Cooperación internacional y oenegeísmo

La cooperación y las Ongs tomaron fuerza como fenómeno social, organizativo y económico a partir de la última década del pasado siglo, creció al grado de ser factor decisivo como solución de salarios y de ayudas humanitarias para miles de personas, desde muy diversas temáticas, casi todas definidas por los organismos donantes.

La inmensa mayoría de organizaciones beneficiarias responden primordialmente a las orientaciones y sugerencias de los organismos donantes a extremo de que los únicos encuentros de varias de estas organizaciones ocurren cuando quien convoca es el organismo donante. Los organismos donantes acabaron llenando el vacío que dejaron las izquierdas y dirigencias sindicales, populares y políticas que fueron definidoras de la lucha política anti imperial y anti oligárquica del siglo veinte.

Una mayoría de organizaciones sociales, comunitarias, populares, ecologistas, ambientales, de derechos humanos, étnicas, feministas, juveniles, de comunicación y eclesiales hemos sucumbido al síndrome del archipiélago. Somos muchas, desparramadas por todo el país, con mínimas posibilidades de crecer. Cada una va impulsando su agenda de trabajo o de lucha, segura de bastarse a sí misma, casi siempre negando que es Ong y calificando despectivamente a las demás de ser efectivamente una Ong. 

La mayoría de estas organizaciones han establecido relaciones verticales con un organismo donante, del cual reciben apoyo y de donde emanan no pocas de las temáticas que conforman sus agendas de trabajo o de lucha, y a quienes dan cuenta de lo que hacen, de lo que quieren hacer y de lo que han dejado de hacer. Sin necesariamente tener conciencia de ello, las líneas verticales están muy bien definidas y se basan en la obediencia y la sumisión hacia el organismo donante extranjero.

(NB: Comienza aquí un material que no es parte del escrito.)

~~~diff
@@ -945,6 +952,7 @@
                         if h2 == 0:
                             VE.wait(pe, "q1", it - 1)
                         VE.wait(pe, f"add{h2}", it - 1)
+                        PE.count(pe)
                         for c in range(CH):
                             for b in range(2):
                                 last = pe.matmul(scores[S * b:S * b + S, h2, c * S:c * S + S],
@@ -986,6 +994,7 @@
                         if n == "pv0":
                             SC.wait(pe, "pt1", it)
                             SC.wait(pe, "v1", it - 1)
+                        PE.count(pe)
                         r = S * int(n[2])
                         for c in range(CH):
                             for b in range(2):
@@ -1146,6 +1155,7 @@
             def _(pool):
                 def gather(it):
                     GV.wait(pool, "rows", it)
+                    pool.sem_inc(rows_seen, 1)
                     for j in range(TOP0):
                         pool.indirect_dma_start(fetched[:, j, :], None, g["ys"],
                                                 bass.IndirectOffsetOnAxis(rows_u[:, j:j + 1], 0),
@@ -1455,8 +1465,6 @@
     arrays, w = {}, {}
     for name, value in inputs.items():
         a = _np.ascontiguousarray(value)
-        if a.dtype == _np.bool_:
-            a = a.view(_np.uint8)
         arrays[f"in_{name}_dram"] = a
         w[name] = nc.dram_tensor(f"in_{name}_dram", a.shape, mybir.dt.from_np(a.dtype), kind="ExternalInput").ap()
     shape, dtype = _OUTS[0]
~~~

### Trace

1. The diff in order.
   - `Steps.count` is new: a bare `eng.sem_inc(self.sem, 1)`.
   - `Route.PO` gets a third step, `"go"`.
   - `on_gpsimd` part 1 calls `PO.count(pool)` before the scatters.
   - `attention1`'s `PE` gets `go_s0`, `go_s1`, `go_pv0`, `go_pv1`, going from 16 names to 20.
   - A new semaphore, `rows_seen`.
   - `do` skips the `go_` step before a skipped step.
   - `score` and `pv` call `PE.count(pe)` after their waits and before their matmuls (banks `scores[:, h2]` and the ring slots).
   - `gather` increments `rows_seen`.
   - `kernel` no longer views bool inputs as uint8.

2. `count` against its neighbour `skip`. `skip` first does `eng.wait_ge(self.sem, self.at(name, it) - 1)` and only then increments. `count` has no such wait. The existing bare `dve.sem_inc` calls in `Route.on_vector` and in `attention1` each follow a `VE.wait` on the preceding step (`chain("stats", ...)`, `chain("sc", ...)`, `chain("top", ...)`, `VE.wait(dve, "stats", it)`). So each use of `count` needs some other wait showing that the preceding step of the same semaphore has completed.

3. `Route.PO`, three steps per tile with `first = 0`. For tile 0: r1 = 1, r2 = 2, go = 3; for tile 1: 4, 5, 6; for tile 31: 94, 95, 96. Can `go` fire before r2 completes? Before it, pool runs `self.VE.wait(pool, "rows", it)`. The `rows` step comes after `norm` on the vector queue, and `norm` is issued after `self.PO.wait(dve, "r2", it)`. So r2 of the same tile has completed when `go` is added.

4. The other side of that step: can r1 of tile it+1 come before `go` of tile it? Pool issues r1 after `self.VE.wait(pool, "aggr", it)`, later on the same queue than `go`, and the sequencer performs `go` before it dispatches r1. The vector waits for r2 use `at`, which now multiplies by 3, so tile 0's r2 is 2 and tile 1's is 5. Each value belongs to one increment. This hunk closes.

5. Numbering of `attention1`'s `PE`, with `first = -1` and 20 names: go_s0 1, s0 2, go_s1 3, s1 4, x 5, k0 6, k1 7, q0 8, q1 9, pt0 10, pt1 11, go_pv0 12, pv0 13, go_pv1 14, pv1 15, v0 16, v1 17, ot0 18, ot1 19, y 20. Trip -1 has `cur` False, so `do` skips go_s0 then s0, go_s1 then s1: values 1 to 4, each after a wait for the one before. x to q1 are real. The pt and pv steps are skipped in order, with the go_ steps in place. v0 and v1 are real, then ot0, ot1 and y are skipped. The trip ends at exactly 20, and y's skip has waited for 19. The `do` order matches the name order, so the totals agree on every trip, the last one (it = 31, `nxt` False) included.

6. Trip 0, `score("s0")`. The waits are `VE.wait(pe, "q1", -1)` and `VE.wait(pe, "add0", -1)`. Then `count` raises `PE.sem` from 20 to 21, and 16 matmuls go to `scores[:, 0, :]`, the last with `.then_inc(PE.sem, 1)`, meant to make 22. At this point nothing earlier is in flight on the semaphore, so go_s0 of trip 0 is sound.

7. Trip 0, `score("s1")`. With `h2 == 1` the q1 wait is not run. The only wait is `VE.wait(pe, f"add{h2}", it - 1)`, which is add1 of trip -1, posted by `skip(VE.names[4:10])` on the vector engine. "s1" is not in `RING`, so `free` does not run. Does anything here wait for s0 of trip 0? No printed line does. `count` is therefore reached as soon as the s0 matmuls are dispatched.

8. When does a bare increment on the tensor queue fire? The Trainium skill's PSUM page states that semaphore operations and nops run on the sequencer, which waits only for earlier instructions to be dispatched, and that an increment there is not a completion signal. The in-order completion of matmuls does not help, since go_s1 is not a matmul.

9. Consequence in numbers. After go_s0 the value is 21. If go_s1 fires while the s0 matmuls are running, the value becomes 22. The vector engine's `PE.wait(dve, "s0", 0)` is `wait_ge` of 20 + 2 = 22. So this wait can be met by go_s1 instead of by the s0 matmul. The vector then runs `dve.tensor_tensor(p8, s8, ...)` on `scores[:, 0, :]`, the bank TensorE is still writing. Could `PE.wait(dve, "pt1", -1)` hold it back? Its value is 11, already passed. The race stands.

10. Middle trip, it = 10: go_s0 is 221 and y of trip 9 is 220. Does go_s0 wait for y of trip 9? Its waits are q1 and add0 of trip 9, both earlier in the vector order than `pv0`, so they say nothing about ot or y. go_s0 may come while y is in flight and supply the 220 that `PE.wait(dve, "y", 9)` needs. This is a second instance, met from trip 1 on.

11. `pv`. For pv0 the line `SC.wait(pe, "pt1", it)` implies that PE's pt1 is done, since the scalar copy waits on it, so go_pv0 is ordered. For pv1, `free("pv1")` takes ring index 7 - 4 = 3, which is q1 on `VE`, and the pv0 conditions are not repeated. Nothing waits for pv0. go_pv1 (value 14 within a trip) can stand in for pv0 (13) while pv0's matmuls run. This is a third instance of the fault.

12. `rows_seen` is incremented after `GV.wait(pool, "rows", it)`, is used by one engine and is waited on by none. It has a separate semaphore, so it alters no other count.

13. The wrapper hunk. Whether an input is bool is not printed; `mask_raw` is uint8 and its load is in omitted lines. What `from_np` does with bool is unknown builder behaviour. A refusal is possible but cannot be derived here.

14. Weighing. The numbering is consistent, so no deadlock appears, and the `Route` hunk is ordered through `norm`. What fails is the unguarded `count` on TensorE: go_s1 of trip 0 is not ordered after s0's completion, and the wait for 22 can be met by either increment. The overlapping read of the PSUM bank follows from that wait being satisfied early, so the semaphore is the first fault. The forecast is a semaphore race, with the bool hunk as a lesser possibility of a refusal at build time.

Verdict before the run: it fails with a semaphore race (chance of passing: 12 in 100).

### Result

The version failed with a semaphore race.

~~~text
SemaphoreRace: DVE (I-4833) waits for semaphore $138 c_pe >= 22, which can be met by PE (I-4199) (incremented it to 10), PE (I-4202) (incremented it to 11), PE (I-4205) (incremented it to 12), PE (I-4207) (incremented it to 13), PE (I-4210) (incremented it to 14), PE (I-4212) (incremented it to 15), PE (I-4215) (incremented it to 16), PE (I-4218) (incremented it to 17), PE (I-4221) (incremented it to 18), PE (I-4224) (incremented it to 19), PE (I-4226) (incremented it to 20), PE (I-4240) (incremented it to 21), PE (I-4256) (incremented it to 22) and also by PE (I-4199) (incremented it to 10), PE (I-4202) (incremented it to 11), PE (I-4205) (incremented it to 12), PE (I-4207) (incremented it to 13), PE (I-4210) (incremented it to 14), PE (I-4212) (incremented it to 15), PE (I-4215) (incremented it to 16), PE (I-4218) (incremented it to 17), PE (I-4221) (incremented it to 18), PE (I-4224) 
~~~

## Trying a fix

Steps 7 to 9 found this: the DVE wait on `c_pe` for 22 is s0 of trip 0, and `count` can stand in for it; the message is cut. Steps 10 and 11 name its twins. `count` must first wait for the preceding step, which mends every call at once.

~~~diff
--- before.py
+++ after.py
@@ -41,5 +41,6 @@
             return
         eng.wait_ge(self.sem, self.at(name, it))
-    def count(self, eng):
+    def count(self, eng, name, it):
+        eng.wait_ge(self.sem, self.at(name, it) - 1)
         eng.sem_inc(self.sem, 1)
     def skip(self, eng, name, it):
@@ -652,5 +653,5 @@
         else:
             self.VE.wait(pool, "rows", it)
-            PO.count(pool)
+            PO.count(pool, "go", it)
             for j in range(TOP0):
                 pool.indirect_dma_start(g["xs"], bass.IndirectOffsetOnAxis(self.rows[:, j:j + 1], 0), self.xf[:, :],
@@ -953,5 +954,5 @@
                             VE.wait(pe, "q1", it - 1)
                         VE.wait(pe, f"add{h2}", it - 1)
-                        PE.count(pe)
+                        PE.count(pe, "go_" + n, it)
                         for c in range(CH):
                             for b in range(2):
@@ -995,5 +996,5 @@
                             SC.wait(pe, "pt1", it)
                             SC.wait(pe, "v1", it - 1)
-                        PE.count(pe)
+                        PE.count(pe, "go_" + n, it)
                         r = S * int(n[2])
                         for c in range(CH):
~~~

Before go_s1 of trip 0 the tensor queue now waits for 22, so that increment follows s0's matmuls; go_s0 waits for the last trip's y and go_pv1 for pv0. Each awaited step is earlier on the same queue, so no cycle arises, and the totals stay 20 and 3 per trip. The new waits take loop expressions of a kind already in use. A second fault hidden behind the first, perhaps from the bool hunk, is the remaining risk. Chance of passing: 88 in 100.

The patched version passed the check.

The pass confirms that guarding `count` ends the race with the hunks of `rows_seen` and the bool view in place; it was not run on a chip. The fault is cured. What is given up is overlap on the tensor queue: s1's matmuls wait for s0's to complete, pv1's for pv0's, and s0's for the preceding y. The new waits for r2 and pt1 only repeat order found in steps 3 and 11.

Así como cada organización suele obedecer “hacia arriba” a quienes definen las temáticas y aportan los dineros, cada organización suele establecer también relaciones verticales con los destinatarios finales de sus agendas. Todas las líneas verticales están muy bien marcadas, mientras que las líneas horizontales son difusas o inexistentes. Y gran parte del dinero donando se va quedando entre los intermediarios, especialmente entre consultorías y términos de referencia.

Las organizaciones han acabado en la lógica del encierro, y a ser factor de desmovilización, enredadas en un palabrerío elitista y políticamente inservible, hasta convertir la propia lucha social y a la organización en una válvula de escape. Retomar la identidad del movimiento social y recuperar la autonomía y las relaciones de horizontalidad tanto con la cooperación como entre ellas mismas, son desafíos que al enfrentarlos contribuirá a fortalecer la movilización y luchas sociales hondureñas.